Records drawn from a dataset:
━━━━━━━━━━
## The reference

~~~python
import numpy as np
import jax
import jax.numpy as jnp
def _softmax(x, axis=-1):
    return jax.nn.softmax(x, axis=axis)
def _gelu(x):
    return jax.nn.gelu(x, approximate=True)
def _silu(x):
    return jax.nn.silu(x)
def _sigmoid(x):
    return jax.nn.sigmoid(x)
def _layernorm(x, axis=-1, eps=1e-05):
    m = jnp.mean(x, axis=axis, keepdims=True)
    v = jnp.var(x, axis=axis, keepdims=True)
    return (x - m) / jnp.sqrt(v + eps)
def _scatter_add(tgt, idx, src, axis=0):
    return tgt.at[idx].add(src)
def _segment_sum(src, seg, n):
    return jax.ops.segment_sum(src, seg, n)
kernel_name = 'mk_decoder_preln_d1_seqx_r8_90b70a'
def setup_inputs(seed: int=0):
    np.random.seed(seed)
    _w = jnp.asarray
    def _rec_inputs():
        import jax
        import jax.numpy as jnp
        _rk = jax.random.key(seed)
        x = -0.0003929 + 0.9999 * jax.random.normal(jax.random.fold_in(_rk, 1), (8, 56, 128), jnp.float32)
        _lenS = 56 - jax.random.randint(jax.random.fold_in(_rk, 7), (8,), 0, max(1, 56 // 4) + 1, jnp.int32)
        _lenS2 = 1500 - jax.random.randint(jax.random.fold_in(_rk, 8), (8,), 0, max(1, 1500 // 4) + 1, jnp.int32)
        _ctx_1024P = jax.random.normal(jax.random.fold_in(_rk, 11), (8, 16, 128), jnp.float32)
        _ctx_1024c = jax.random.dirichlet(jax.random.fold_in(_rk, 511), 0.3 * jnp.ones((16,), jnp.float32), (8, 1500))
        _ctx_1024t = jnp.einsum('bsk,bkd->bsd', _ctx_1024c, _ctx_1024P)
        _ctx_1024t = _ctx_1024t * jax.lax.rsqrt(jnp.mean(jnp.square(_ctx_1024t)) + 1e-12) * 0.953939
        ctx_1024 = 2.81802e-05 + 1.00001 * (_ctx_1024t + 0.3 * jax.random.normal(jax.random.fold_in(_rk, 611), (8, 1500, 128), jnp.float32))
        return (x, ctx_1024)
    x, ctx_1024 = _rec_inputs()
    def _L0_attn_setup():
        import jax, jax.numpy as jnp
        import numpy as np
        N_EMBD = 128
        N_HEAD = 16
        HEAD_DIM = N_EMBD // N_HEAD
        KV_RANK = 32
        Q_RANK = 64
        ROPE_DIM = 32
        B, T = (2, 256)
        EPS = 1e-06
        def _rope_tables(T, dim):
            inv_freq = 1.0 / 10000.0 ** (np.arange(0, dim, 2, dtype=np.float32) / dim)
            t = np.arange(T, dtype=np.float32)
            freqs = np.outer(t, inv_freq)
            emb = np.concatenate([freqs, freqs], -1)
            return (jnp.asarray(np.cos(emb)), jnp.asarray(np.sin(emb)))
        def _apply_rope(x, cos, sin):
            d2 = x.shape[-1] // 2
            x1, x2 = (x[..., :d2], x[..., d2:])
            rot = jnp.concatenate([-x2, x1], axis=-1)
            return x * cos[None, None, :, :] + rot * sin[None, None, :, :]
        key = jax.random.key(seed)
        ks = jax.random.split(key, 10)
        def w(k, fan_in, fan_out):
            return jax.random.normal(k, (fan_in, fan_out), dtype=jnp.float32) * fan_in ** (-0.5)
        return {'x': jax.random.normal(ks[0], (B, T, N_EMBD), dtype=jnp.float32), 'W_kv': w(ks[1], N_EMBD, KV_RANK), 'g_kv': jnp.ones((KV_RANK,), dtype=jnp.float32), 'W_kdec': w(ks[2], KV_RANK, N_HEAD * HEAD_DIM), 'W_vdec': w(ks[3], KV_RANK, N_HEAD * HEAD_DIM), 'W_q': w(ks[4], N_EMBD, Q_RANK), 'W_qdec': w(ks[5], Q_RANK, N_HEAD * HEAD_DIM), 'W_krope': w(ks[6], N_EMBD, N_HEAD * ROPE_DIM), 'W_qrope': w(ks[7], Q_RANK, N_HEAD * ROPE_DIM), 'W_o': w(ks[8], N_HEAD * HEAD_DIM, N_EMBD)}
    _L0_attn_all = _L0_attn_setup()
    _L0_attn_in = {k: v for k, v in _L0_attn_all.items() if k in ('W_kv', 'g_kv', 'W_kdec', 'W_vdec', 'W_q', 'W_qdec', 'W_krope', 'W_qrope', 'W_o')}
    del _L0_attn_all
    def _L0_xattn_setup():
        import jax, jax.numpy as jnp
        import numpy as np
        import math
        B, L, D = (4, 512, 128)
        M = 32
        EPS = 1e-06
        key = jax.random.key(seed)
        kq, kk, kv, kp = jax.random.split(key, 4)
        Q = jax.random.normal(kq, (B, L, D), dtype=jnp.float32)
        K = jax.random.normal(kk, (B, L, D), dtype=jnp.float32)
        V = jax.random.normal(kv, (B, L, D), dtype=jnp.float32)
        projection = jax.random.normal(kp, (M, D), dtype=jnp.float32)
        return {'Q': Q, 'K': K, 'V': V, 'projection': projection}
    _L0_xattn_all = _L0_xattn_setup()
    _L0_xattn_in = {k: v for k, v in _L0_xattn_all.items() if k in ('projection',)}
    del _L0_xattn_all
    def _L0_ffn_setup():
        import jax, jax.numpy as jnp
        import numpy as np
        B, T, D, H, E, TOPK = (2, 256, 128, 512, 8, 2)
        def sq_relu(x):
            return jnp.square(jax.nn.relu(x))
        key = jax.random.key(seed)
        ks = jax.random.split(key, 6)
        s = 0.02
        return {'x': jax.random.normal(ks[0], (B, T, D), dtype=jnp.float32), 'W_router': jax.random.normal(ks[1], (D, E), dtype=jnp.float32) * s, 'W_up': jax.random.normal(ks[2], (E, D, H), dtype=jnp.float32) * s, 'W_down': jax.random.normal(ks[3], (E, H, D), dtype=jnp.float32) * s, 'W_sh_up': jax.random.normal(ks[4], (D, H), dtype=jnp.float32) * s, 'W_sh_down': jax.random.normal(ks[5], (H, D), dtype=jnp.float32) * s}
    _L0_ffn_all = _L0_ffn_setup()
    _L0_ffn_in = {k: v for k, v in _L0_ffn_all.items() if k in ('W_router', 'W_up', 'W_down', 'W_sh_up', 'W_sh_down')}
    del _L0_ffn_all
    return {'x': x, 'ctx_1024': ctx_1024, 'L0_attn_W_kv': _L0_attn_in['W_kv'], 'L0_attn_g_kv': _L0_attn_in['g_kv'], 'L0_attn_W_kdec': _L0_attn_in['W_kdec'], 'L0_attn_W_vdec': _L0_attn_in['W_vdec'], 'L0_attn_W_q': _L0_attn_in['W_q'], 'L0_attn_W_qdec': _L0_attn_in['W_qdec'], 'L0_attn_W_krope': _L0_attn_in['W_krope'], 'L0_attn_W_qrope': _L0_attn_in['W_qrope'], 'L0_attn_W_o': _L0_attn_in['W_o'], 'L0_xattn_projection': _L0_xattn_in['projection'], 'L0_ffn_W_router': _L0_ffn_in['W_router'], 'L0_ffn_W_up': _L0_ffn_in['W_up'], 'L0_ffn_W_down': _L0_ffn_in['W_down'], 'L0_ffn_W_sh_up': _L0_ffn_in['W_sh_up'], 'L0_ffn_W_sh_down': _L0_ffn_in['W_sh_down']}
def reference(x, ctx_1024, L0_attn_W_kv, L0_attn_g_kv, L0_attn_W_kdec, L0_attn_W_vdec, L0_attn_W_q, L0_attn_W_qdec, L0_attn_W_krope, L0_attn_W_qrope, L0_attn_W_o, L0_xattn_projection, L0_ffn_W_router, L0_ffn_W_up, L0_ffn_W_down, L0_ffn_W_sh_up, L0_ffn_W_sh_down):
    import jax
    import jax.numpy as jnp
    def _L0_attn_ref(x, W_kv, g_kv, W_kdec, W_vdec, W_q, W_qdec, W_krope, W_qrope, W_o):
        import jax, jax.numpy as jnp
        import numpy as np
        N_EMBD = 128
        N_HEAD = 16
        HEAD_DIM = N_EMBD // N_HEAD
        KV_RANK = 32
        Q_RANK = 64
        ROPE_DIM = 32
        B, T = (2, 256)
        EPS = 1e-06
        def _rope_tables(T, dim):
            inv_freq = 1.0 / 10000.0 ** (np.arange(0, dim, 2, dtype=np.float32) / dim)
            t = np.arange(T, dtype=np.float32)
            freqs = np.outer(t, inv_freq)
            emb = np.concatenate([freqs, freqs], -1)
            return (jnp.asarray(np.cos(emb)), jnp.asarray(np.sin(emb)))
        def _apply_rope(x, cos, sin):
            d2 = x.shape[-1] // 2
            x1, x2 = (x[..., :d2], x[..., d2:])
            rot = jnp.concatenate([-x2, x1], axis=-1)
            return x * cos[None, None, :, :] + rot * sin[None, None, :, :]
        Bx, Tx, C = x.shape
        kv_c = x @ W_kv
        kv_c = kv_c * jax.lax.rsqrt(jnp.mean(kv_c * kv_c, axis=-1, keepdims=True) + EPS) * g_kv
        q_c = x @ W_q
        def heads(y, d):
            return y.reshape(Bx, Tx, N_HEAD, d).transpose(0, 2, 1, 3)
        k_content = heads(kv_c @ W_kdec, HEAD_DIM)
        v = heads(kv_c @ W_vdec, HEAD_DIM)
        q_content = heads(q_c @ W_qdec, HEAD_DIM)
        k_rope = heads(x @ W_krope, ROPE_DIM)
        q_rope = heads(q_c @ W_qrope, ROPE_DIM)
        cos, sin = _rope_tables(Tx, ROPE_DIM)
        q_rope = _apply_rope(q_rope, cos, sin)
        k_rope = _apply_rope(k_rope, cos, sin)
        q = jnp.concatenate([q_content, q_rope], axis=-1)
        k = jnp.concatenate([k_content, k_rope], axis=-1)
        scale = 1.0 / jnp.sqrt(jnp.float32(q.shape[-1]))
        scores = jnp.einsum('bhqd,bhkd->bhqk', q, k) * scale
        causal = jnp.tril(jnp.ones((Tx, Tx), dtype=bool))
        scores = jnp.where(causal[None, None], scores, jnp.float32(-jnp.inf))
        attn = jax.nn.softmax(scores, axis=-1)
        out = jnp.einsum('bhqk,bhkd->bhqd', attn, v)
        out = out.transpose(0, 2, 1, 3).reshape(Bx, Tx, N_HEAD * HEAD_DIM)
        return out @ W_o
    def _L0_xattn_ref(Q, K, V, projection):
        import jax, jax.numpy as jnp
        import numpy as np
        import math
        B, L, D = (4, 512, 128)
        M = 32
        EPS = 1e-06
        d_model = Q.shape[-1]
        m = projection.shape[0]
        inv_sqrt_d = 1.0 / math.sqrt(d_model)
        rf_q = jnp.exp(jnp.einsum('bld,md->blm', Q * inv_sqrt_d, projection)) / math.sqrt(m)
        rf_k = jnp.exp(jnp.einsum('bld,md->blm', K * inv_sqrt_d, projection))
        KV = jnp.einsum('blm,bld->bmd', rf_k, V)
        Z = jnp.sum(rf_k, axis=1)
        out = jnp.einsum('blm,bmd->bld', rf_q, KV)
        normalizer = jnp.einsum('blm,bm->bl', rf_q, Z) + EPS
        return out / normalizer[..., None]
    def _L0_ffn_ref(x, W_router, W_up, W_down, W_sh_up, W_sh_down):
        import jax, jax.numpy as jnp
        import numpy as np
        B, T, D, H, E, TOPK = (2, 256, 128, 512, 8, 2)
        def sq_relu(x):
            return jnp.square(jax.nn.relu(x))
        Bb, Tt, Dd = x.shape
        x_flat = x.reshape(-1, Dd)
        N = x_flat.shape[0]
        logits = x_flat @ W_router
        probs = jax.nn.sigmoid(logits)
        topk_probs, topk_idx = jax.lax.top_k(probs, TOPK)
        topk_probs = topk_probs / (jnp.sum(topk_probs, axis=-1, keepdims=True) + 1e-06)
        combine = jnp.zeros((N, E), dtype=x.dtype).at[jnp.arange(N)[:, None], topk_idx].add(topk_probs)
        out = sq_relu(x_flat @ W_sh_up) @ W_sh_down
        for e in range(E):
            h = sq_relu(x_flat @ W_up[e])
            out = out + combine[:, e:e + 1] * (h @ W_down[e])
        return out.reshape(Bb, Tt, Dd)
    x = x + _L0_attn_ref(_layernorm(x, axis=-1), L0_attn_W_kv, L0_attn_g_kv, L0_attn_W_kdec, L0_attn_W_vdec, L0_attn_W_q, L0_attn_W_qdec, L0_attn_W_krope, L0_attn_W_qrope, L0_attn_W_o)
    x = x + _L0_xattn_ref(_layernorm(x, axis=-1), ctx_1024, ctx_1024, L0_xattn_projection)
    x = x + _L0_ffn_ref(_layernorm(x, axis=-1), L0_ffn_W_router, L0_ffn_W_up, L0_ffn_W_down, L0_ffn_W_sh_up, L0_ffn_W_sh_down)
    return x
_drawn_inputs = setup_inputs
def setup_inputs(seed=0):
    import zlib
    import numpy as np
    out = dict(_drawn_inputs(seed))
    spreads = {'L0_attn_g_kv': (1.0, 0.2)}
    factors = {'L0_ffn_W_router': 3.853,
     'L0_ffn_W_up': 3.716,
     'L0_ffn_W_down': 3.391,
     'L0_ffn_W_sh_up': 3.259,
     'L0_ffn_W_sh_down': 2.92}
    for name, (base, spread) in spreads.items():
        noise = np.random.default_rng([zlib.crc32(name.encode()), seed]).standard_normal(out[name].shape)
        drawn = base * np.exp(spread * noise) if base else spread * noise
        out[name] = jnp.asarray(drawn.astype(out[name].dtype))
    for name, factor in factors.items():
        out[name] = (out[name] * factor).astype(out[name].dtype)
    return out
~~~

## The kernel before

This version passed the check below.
━━━━━━━━━━
**Work request**
Among the entries above, find the line with "Bb, Tt, Dd = x.shape" and the line with "return out.reshape(Bb, Tt, Dd)"; give again exactly these two lines and all lines between them.

**The completed task**
        Bb, Tt, Dd = x.shape
        x_flat = x.reshape(-1, Dd)
        N = x_flat.shape[0]
        logits = x_flat @ W_router
        probs = jax.nn.sigmoid(logits)
        topk_probs, topk_idx = jax.lax.top_k(probs, TOPK)
        topk_probs = topk_probs / (jnp.sum(topk_probs, axis=-1, keepdims=True) + 1e-06)
        combine = jnp.zeros((N, E), dtype=x.dtype).at[jnp.arange(N)[:, None], topk_idx].add(topk_probs)
        out = sq_relu(x_flat @ W_sh_up) @ W_sh_down
        for e in range(E):
            h = sq_relu(x_flat @ W_up[e])
            out = out + combine[:, e:e + 1] * (h @ W_down[e])
        return out.reshape(Bb, Tt, Dd)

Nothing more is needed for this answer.